This repository supports fine-tuning the Segment Anything Model (SAM). By default, it trains the mask decoder of SAM on a given dataset.

The training code mimics the operational process of the SamPredictor class from the official SAM implementation.

This repository supports batch sizes $\ge$ 2 and enables multi-GPU training based on PyTorch's DistributedDataParallel. Since the code is written with multi-GPU usage in mind, there may be a slight performance degradation when running on a single GPU.

Additionally, TinyViT, proposed in MobileSAM, can be used as the image encoder by providing the appropriate model type.

The supported model types are as follows, where vit_t refers to TinyViT:

  • vit_h
  • vit_l
  • vit_b
  • vit_t

Since this repository was created for the need of segmentation on a single class and background, it can only handle binary-class datasets by default. That is, the input GT mask y must have values of either 0 or 1.

The input prompt for the mask decoder is automatically generated. By default, a rectangle(box) is created using cv2.boundingRect that completely contains the binary mask region.

If you want to apply it to a multi-class dataset, modify segment_anything/utils/trainer.py. While I haven't implemented it myself, you can obtain multiple binary masks by one-hot encoding the GT mask y, and then obtain a box prompt for each mask.

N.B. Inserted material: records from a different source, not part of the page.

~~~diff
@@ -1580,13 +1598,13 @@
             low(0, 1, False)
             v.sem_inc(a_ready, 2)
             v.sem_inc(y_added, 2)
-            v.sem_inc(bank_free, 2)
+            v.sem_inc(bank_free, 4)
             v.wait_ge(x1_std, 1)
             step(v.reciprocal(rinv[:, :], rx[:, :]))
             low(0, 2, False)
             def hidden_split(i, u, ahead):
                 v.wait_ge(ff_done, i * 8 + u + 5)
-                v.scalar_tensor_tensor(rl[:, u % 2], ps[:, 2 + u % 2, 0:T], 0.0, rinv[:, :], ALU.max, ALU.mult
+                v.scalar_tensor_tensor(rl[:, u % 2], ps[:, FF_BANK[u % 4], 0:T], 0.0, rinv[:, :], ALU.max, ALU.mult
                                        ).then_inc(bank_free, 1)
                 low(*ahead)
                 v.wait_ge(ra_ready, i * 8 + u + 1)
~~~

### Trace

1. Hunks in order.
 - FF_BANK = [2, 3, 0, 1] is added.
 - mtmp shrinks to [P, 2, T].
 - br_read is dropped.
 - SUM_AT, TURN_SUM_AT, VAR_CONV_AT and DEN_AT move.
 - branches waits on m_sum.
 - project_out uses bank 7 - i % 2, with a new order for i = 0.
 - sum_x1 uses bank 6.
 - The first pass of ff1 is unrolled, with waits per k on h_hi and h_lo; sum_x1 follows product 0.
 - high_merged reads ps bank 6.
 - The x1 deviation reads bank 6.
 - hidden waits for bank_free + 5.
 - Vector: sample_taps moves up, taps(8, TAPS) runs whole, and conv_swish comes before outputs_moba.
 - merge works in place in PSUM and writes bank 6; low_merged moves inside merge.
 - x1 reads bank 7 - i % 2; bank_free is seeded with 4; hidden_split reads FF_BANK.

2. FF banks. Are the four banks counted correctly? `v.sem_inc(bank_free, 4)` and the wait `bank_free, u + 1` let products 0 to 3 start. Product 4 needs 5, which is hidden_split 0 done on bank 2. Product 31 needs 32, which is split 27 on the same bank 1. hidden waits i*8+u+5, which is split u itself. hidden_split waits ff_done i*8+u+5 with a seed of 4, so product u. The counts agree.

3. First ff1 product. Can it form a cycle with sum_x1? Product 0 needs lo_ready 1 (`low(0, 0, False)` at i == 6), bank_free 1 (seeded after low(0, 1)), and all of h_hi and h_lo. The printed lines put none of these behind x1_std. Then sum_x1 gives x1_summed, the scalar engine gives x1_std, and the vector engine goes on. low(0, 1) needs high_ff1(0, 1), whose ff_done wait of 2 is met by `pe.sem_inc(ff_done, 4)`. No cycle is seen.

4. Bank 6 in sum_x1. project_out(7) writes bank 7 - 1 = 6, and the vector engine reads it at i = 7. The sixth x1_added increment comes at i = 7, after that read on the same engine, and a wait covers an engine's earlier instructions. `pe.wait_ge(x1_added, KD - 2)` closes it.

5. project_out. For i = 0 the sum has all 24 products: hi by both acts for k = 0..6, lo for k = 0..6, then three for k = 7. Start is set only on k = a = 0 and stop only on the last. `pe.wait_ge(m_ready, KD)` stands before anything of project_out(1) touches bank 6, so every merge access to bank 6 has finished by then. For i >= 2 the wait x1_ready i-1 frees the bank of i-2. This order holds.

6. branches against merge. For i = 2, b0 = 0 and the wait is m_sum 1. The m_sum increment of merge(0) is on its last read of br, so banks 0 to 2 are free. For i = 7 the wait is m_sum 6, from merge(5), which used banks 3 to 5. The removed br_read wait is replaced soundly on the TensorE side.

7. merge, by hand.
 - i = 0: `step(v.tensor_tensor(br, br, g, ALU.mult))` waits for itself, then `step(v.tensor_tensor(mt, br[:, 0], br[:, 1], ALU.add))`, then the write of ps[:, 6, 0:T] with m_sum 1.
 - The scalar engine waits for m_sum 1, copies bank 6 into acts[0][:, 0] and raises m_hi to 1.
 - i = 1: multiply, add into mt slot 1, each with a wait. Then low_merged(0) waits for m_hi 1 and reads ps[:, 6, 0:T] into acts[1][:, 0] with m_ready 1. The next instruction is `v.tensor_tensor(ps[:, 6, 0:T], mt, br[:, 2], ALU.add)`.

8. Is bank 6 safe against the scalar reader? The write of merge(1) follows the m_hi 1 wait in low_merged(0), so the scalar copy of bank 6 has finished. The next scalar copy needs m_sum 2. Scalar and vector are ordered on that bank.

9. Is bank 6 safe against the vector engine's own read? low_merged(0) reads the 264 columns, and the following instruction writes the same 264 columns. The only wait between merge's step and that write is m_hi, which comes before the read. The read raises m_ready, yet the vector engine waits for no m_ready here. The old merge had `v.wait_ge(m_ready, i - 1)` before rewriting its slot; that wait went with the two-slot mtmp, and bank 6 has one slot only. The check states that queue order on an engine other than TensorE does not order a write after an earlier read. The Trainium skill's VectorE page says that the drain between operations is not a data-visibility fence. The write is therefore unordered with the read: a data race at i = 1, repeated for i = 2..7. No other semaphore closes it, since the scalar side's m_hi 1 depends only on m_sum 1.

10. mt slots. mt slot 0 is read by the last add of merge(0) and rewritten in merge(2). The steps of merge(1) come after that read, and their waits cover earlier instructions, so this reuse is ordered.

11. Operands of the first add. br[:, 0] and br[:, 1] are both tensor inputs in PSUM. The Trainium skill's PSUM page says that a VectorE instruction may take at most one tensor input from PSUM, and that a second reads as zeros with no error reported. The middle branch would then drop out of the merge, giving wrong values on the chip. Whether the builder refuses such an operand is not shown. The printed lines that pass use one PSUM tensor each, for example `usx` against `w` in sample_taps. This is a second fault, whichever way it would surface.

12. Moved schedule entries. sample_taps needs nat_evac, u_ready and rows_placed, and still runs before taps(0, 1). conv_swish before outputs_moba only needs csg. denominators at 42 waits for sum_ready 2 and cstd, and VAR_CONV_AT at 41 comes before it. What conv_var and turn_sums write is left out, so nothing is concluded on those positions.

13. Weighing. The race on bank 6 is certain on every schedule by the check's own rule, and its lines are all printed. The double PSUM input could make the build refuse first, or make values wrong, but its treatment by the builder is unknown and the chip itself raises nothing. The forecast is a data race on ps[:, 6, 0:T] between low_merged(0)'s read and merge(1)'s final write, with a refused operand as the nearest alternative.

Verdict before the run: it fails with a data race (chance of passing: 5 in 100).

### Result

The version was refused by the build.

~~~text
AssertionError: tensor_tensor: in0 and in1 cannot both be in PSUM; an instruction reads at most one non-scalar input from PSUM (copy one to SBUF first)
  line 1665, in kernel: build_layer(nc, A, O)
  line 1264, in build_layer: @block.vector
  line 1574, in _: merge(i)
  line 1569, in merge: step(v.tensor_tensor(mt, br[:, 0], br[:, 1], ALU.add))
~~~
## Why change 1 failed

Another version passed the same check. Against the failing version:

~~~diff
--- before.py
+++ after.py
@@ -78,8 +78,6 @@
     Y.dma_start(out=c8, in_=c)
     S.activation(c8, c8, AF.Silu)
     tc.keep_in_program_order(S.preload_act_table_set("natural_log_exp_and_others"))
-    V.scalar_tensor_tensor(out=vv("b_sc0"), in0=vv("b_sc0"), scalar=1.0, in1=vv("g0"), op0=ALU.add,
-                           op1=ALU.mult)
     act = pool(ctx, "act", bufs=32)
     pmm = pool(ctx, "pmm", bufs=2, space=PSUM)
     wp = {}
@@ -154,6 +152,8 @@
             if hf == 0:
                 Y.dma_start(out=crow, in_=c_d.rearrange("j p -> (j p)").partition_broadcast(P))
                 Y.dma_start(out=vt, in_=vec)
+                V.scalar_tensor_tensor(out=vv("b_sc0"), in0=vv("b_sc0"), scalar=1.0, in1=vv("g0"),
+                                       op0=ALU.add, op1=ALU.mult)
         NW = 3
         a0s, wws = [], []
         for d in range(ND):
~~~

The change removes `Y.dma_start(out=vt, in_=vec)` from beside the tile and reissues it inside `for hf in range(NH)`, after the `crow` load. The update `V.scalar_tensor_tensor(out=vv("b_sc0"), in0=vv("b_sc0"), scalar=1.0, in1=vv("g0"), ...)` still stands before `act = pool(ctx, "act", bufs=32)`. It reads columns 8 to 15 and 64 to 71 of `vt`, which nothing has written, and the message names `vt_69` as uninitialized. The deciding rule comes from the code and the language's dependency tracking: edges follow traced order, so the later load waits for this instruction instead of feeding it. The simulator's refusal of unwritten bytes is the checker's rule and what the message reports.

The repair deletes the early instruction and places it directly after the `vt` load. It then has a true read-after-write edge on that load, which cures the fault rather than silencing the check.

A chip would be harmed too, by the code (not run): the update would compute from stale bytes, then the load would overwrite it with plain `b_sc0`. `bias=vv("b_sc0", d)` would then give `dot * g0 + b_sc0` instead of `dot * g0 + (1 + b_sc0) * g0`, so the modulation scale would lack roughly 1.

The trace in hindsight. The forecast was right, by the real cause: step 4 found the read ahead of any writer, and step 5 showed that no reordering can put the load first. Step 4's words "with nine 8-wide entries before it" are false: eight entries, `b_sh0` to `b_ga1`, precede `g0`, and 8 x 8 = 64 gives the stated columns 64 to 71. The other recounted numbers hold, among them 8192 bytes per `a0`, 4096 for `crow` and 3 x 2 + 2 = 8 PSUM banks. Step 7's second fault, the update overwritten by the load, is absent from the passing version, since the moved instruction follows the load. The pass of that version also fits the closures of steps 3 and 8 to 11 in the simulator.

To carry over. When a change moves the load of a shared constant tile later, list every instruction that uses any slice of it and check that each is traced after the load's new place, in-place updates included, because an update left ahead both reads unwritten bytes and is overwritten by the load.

If the validation score improves, it saves the model weights. However, saving the entire set of weights is inefficient, so it only saves the parameters being trained. For more details, refer to segment_anything/utils/save_weight.py. After loading the model with an existing checkpoint, you can load a part of the weights using load_partial_weight. An example is in load_model_ex.py

All training processes are logged using WandB(Weights & Biases). To modify the wandb project name, modify the --project_name argument.

How to use

To run the code, you need libraries such as numpy, torch, torchinfo, and timm(for vit_t).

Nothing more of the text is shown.